- _PROBLEM TO SOLVE_: Write only the number of lines in the data that contain the word "base".

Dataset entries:

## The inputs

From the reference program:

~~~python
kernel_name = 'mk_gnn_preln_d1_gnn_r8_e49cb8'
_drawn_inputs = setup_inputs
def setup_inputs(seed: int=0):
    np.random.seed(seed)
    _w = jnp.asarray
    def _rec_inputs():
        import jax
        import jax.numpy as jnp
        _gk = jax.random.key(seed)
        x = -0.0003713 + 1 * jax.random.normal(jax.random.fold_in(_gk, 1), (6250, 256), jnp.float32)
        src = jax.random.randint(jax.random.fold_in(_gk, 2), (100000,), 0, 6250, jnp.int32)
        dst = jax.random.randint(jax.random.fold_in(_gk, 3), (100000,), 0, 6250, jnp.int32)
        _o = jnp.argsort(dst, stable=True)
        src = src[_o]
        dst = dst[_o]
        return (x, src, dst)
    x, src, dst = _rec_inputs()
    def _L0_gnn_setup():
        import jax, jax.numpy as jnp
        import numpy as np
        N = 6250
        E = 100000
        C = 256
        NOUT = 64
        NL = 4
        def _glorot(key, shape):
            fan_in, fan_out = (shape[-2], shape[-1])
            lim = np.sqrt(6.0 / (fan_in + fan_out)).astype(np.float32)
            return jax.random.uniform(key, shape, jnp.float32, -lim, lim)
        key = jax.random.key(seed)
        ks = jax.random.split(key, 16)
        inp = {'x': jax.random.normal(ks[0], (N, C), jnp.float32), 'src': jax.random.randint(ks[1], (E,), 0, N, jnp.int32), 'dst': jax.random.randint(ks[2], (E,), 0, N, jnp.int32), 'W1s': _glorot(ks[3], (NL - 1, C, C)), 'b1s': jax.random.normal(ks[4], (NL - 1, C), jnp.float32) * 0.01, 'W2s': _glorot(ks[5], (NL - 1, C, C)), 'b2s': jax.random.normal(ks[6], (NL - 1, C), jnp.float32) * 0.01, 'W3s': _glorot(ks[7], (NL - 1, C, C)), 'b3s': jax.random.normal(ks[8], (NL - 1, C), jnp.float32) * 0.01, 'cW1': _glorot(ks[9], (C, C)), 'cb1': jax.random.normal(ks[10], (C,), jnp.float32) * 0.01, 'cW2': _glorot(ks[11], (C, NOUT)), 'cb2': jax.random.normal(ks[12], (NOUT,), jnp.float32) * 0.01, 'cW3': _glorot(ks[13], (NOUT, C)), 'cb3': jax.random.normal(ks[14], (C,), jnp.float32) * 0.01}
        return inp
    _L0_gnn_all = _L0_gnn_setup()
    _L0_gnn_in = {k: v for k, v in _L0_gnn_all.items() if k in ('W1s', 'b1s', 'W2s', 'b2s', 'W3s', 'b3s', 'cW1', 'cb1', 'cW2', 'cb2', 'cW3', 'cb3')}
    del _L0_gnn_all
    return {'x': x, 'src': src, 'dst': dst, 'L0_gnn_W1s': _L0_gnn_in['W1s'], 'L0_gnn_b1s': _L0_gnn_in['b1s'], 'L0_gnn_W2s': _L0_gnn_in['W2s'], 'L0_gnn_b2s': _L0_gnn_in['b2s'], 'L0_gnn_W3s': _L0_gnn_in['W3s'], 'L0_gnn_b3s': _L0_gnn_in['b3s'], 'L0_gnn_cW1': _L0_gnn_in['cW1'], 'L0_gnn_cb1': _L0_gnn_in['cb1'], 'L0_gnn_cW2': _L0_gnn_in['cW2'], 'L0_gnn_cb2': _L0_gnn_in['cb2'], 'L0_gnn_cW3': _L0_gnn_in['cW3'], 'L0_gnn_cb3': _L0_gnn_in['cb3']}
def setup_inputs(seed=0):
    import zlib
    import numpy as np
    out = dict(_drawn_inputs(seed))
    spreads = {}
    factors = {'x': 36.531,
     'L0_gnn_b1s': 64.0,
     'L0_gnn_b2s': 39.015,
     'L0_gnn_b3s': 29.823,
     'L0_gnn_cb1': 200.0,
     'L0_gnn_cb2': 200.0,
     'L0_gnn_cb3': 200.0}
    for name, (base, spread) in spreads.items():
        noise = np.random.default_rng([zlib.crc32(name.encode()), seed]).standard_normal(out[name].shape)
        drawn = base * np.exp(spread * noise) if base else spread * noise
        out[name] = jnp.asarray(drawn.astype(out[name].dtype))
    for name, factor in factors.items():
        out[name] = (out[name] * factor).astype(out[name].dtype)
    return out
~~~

- _FINISHED EXERCISE_: 2